How Important Is It to Have the Right Theology?

God Doesn’t Want Us to Study Him; He Wants Us to Know Him

When people first learn that I have a PhD and where I did my postgrad work, they assume I’m into theology. Imagine their disappointment to find out I don’t care about the concept or want to pursue a right theology, that I can’t engage in a meaningful discussion about the topic—at least not as they perceive it.

At its most basic level, theology is the study of God. I like that. But as nuances of finding a right theology layer on top of this basic understanding, the subject gets murky.

The result is too many long, multi-syllable words that few people can pronounce and even fewer can comprehend. Turning God into an academic pursuit of the right theology pushes him away and keeps us from truly knowing him.

Relationship Is Key

For many people, their spouse is their most important relationship.

Imagine if I went to my wife and said, “I’m going to devote the rest of my life to studying you.

“I’ll watch you and make notes. I’ll catalog who you are and categorize what you do. Next, I’ll read books to help me better understand you. I’ll also talk with others to gain their insights about who you are. Then I’ll tell others what I’ve learned.”

How would she react? Not well. My singular commitment to focus on her would not win me her appreciation. Instead it would stir up her ire. She would rightfully complain, “Why can’t we hang out instead? I just want you to spend time with me.”

So it is with God. He doesn’t want us to study him. He wants a relationship (Hosea 6:6). Theology keeps God at a distance when what he really wants is for us to know him.

Knowledge Puffs Up

As people pursue theology, they amass a great deal of information. Much of this forms a theoretical construct, turning God into an abstract spiritual entity.

In doing so they gather much knowledge but risk pushing God further away. This knowledge of who God is generates pride. It puffs up. Instead of knowledge, we should pursue love, which builds up (1 Corinthians 8:1).

Pursuing theology isn’t necessarily bad, but it can distract us from what is most important: being in a relationship with Jesus. Click To Tweet

Education Distracts

The pursuit of higher learning is a noble task, but it’s not the goal. Chasing after a theology of God isn’t the end. It’s the means to the end: to know who God is in an intimate, personal way.

Jesus routinely criticized the Pharisees and Sadducees—who we could equate to ancient theologians. Instead he embraced a simple message when he said “follow me” (John 10:27).

Pursing a Right Theology

Though pursuing a right theology and even having a Bible study aren’t necessarily bad, they can distract us from what’s most important: to follow Jesus and be in relationship with him.

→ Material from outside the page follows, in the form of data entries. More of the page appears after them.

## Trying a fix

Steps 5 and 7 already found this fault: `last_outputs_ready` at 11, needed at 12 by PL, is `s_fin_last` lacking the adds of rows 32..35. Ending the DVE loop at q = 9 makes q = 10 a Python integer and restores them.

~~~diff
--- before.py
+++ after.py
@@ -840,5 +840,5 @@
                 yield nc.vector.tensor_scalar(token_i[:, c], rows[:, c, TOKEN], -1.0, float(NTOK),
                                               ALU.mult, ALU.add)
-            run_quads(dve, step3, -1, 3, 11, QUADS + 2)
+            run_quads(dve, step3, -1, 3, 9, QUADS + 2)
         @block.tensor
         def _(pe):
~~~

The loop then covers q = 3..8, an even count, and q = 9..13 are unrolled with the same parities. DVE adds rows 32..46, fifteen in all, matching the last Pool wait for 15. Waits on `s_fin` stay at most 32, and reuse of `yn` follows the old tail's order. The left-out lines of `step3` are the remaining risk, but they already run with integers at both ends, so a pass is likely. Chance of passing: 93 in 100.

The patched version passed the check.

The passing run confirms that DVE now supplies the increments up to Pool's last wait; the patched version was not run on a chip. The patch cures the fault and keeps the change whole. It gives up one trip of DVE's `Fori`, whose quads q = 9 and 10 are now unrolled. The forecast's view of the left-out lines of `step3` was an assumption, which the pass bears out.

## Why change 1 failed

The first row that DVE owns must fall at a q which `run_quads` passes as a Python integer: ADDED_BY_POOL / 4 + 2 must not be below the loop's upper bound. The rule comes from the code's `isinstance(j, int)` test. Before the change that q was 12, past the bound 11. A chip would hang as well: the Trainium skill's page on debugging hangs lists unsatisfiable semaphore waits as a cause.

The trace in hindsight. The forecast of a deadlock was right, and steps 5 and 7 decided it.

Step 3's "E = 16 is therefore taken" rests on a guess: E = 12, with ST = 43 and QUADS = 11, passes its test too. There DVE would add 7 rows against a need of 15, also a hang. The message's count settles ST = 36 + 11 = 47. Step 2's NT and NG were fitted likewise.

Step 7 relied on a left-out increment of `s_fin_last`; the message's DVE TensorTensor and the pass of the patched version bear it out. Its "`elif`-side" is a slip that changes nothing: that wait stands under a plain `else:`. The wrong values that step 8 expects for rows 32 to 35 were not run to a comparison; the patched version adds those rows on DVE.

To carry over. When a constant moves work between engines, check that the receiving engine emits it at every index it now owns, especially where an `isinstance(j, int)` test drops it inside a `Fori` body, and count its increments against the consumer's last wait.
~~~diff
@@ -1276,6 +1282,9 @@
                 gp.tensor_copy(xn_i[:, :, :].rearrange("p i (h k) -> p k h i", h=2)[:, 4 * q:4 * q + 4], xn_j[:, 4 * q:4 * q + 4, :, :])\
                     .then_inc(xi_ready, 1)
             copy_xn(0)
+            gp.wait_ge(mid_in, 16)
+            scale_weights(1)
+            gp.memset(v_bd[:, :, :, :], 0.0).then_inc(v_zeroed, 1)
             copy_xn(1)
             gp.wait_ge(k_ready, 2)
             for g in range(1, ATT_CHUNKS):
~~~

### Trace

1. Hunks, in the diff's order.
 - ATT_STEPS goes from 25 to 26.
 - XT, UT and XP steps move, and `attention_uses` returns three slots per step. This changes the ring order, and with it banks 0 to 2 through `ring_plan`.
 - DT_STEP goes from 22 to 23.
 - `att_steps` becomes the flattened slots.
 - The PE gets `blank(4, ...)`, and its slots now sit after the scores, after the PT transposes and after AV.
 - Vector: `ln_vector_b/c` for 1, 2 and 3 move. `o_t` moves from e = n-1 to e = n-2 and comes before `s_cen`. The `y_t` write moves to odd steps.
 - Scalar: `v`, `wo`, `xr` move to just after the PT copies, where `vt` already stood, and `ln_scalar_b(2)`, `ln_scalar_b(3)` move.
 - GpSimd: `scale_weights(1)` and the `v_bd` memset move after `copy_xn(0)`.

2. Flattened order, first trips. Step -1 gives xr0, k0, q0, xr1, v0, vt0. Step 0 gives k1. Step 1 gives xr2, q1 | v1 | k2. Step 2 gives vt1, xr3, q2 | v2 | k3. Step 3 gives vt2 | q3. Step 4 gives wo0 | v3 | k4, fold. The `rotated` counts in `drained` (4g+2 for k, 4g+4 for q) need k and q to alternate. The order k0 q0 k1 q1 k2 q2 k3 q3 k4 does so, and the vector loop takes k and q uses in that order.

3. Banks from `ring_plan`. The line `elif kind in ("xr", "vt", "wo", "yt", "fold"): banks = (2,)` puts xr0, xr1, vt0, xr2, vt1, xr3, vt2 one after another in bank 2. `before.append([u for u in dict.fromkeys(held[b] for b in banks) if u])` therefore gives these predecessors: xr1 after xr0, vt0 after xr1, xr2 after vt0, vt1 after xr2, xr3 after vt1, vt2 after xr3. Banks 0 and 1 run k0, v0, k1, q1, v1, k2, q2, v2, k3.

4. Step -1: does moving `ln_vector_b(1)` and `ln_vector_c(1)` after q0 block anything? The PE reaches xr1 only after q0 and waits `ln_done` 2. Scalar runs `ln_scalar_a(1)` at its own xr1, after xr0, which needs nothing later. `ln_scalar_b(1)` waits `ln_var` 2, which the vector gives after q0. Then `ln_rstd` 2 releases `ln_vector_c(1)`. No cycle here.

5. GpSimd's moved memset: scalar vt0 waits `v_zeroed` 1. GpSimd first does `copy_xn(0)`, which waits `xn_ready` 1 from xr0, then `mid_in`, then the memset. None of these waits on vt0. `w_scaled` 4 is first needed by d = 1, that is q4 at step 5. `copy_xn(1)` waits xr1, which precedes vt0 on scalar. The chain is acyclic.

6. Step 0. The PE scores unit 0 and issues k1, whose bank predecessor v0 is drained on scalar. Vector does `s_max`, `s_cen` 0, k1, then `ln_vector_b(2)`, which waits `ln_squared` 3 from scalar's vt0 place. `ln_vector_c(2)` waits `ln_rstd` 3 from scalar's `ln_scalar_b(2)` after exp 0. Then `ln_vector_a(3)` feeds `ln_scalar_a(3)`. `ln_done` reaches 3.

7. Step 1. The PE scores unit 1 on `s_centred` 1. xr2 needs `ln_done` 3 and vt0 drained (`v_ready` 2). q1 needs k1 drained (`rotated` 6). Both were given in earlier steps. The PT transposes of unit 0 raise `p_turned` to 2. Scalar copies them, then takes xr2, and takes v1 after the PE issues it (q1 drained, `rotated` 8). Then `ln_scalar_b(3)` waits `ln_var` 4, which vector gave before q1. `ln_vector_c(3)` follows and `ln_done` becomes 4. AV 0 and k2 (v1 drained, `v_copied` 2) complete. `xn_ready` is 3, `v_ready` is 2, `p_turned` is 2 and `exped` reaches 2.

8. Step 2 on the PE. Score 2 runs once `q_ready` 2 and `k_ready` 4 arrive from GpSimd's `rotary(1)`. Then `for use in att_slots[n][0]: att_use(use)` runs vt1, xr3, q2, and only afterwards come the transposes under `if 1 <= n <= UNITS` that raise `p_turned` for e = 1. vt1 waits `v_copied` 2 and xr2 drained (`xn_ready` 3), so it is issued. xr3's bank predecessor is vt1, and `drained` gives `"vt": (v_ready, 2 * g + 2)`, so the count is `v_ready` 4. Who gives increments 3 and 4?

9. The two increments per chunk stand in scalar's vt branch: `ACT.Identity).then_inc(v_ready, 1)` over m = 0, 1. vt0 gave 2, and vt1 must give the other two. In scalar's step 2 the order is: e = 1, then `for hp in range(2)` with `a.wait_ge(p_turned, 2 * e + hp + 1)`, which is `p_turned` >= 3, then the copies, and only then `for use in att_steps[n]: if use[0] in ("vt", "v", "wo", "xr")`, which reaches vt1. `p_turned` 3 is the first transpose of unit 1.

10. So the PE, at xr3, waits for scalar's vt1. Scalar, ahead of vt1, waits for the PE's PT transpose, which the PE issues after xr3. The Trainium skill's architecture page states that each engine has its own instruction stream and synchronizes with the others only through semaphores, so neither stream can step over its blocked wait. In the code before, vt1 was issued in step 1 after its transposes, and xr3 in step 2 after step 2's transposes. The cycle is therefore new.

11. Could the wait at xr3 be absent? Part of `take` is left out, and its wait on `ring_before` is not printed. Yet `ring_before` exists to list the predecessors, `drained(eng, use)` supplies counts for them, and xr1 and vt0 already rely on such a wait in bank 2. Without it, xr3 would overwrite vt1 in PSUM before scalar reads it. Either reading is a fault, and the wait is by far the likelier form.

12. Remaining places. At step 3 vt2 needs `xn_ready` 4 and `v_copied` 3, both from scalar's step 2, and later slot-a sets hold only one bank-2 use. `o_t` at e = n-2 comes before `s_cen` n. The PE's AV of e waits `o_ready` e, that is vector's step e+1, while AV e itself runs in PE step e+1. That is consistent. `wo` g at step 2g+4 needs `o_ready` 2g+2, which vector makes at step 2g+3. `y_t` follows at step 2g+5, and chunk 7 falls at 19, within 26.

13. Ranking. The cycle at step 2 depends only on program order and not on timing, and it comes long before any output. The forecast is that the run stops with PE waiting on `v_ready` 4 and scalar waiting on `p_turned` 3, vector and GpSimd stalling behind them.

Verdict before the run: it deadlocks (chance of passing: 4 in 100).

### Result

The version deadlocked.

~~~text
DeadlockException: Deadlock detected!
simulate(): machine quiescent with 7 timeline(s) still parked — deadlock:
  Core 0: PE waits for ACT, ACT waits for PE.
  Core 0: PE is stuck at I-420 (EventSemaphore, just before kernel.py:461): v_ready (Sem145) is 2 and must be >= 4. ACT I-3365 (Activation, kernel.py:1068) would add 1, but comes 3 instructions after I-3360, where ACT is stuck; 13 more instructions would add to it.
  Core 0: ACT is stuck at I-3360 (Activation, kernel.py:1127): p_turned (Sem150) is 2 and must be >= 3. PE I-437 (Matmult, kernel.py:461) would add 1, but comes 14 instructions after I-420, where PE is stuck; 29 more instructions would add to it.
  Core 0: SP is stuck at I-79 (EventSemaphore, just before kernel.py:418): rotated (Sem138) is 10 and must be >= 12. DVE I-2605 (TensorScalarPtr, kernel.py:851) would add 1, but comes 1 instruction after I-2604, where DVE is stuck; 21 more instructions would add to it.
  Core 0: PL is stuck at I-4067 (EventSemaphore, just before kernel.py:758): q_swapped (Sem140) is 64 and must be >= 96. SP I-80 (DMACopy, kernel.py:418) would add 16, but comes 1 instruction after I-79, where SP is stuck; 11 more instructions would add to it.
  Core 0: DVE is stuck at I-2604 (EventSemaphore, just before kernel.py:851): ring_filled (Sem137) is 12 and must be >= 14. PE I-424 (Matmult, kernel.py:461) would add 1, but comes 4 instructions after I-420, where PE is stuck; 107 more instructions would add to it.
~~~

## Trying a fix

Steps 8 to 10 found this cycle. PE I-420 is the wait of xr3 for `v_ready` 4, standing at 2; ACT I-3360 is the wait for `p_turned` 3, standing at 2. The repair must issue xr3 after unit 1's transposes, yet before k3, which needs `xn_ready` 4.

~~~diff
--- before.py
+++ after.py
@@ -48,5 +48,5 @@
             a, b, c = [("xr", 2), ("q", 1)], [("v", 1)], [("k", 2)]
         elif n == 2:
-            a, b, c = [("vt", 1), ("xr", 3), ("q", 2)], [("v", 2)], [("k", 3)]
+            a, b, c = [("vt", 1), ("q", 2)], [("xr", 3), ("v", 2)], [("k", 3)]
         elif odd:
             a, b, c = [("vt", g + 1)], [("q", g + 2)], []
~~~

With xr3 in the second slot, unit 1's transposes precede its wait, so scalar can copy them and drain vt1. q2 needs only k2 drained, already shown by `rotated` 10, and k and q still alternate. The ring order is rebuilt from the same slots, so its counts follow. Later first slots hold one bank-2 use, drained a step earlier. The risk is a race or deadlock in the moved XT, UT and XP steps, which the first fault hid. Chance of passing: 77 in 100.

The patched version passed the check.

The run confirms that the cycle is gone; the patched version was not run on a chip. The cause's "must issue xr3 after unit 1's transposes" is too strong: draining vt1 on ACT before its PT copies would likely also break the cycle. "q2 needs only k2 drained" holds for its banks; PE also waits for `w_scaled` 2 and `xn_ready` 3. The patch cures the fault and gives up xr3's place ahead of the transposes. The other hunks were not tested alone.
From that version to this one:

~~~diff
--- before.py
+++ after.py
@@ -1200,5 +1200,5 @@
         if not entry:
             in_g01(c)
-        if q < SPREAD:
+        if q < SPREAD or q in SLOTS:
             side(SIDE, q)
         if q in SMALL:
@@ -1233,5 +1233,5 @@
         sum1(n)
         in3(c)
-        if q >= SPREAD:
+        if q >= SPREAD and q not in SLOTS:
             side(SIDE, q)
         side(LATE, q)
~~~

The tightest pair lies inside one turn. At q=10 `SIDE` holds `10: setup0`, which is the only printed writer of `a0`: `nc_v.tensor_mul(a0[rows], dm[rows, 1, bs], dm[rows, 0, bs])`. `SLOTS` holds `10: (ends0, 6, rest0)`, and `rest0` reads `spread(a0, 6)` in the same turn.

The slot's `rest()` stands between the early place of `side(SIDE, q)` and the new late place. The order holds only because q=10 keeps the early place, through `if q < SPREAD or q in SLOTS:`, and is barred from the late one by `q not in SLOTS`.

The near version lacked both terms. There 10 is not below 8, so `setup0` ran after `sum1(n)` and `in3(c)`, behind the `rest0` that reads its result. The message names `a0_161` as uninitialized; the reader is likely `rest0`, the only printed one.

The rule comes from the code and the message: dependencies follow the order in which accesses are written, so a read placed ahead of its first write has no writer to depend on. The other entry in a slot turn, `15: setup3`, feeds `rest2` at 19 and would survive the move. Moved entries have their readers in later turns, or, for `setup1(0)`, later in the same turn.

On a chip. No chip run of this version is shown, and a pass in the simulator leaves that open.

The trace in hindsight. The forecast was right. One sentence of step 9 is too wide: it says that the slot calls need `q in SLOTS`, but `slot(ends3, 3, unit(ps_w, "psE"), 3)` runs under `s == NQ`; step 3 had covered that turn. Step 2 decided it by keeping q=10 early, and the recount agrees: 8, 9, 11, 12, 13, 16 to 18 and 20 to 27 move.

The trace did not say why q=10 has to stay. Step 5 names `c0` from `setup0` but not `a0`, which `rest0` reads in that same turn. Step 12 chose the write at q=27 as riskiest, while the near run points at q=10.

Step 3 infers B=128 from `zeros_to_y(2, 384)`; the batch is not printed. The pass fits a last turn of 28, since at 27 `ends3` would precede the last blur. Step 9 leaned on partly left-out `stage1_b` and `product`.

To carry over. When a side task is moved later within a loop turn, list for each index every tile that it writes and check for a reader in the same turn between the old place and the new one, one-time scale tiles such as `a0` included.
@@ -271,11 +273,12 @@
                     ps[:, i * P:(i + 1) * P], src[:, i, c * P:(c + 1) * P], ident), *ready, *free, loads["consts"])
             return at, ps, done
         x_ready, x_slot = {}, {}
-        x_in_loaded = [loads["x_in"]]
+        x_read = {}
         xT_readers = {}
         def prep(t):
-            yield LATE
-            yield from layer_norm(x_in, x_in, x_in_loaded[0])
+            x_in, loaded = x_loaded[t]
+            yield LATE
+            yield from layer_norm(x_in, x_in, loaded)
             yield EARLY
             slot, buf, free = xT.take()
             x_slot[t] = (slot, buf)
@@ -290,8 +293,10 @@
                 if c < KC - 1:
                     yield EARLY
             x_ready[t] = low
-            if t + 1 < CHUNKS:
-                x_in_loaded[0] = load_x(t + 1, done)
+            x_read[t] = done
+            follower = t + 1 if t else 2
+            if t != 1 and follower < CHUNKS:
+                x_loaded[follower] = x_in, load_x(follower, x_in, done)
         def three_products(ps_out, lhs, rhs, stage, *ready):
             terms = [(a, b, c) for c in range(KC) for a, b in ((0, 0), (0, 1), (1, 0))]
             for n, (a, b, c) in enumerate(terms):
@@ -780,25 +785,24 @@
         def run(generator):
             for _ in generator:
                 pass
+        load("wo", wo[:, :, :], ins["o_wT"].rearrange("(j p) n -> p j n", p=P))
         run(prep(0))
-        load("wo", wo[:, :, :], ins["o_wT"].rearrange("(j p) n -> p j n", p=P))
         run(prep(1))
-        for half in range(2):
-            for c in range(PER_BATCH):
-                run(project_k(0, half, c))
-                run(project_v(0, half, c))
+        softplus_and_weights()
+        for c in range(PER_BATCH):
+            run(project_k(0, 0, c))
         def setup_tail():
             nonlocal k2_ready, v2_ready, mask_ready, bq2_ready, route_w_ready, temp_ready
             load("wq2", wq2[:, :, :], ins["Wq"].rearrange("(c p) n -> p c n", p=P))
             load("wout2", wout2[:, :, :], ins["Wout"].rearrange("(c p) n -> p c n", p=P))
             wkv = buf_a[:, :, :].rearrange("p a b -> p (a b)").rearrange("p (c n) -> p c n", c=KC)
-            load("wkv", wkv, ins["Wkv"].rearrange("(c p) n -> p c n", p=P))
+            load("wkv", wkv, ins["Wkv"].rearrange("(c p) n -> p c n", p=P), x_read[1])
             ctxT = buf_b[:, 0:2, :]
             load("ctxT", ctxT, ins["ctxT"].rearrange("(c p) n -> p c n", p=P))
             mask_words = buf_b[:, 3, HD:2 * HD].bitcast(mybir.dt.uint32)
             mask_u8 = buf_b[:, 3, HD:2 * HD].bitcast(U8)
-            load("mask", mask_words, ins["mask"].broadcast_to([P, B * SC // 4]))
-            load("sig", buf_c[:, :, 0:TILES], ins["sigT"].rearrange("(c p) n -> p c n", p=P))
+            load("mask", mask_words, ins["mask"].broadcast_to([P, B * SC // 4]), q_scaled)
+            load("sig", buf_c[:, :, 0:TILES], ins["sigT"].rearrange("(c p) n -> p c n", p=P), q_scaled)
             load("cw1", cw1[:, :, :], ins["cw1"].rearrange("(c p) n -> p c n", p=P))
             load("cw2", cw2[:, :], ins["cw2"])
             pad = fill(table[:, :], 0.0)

Read more about this in Peter’s new book, Jesus’s Broken Church, available in e-book, audiobook, paperback, and hardcover.

Peter DeHaan writes about biblical Christianity to confront status quo religion and live a life that matters. He seeks a fresh approach to following Jesus through the lens of Scripture, without the baggage of made-up traditions and meaningless practices. Read more in his books, blog, and weekly email updates.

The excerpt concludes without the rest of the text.